The comments come after the Prime Minister insisted that Britain would reject an EU offer to extend the Brexit transition period beyond the end of the year.

In Bullish, Mr. Frost insisted that the UK's sovereignty over laws, courts and fish waters "is not up for discussion".

He also said that what he called some of the EU's "more unrealistic positions" had to change to make progress.

In a tweet, Mr. Frost said: “We will go to Brussels in good faith to deal with the EU's concerns.

“This has to be a real negotiation and some of the EU's unrealistic positions have to change if we want to move forward.

“We have carefully read what the EU has said on the subject over the past few days and look forward to discussing it.

“The UK's sovereignty over our laws, our courts or our fishing waters is of course not up for discussion.

Michel Barnier and David Frost

Michel Barnier (right) and British chief Brexit negotiator David Frost (Image: Dati Bendo / DPA / PA images)

“Likewise, we are not looking for anything that would undermine the integrity of the EU internal market.

"I want to make it clear that the government will not agree to ideas like the one currently in circulation that will give the EU a new right to retaliate against tariffs if we enact laws that are in our interests.

"We couldn't face such an unpredictable economic risk."

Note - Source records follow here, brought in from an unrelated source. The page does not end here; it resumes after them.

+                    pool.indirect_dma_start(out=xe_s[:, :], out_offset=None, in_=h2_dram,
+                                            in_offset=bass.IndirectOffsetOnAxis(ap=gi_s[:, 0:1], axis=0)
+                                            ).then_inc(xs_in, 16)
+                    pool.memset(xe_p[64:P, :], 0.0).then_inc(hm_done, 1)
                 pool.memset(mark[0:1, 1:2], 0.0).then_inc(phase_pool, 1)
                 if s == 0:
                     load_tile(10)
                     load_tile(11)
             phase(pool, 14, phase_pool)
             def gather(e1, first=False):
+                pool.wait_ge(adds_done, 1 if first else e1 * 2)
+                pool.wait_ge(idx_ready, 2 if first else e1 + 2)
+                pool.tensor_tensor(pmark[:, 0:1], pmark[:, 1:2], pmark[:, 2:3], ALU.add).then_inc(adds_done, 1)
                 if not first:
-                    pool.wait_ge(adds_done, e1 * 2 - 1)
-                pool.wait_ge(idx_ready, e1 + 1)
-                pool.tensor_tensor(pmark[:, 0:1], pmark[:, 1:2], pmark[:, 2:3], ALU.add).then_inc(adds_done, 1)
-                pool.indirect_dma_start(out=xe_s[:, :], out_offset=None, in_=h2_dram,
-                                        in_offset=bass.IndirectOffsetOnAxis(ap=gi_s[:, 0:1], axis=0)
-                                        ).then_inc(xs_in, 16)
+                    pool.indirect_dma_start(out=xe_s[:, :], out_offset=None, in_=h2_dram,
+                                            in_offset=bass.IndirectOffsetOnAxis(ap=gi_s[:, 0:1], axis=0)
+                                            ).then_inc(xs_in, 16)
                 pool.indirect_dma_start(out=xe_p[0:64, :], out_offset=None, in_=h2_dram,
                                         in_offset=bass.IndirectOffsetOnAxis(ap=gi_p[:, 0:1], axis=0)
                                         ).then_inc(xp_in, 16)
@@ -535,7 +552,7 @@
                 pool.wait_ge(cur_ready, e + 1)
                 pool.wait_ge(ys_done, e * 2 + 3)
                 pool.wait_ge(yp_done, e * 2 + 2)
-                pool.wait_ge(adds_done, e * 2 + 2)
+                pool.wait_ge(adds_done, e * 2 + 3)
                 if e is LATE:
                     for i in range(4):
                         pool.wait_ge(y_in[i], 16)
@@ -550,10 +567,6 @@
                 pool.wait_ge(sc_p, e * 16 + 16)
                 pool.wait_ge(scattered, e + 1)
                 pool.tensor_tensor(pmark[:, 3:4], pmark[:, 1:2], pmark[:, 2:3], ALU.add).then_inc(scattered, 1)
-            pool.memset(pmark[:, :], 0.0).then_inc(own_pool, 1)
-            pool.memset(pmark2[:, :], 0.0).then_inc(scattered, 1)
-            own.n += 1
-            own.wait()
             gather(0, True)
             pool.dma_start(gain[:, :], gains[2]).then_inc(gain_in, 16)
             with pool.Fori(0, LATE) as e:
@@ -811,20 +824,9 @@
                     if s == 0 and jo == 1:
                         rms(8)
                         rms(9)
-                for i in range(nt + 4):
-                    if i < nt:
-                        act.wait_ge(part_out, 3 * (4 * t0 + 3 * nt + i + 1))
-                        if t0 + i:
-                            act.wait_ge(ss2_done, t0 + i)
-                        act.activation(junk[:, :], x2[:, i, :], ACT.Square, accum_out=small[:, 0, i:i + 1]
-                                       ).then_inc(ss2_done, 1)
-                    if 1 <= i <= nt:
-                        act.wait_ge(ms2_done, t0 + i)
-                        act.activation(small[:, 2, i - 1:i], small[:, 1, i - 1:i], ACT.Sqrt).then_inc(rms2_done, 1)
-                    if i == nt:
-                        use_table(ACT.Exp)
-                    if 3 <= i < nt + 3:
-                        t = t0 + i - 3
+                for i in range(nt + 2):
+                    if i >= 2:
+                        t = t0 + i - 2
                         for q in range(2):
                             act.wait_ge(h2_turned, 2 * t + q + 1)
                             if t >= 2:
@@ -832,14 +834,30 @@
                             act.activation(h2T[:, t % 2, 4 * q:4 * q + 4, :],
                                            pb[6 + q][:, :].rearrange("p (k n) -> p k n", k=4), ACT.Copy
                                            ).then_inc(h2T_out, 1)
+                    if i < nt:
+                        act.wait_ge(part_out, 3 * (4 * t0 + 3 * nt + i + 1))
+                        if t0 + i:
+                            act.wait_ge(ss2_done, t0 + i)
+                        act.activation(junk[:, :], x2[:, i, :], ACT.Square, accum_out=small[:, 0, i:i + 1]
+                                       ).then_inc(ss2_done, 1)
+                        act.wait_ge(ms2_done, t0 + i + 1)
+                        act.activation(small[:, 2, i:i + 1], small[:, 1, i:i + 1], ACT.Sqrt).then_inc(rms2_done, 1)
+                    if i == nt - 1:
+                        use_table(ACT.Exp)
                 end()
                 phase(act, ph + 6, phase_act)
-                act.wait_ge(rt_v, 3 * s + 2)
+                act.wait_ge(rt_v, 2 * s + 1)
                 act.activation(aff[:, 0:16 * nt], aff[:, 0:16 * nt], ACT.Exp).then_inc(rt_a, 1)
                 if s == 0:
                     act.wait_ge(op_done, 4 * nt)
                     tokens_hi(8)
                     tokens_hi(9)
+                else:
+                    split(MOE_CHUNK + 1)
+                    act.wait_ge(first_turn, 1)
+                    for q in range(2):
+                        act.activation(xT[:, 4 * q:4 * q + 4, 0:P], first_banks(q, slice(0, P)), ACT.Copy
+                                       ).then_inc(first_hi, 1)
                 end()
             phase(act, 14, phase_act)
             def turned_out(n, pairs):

Mr. Frost said he was looking forward to resuming personal discussions after the coronavirus outbreak.

He said: “The next round of talks with the EU starts on Monday, June 29th. This is the beginning of the intensified process.

“For the first time since March, we will meet face to face in Brussels. We look forward to welcoming the EU team to London the following week.

"These meetings will be smaller and focus on whether we can start making real and rapid progress toward an agreement."

Britain has a deadline of July 1st if it wants to extend the transition period beyond the end of the year.

Mr Frost's EU counterpart said Britain must send "clear signals" that it wants to seal an agreement with the European Union on its post-Brexit relationship.

Michel Barnier said the UK had not previously dealt with preliminary openings by the EU on state aid and fisheries in previous rounds of negotiations.

In an online seminar, Barnier added: "The ball is in the British court, I think the deal is still possible."

He said he was "disappointed" with Britain's refusal to negotiate foreign policy and defense, but he was open to "room for flexibility" in the EU's and UK's previously conflicting positions on fisheries and fair play guarantees to find for state aid.

When asked how far the bloc could go to the UK in terms of the so-called level playing field for fair competition, Barnier added: “In addition to fishing and governance, we are ready to work on landing zones, and the mandate of respect EU. "

Tuesday was the fourth anniversary of the historic referendum, in which 17.4 million people voted to leave the EU.

Conservative MP Michael Fabricant said: "We need to hold on to our arms and not extend the transition so that the EU can focus on a new, mutually beneficial trade deal with Britain while maintaining our sovereignty as a major power outside the EU."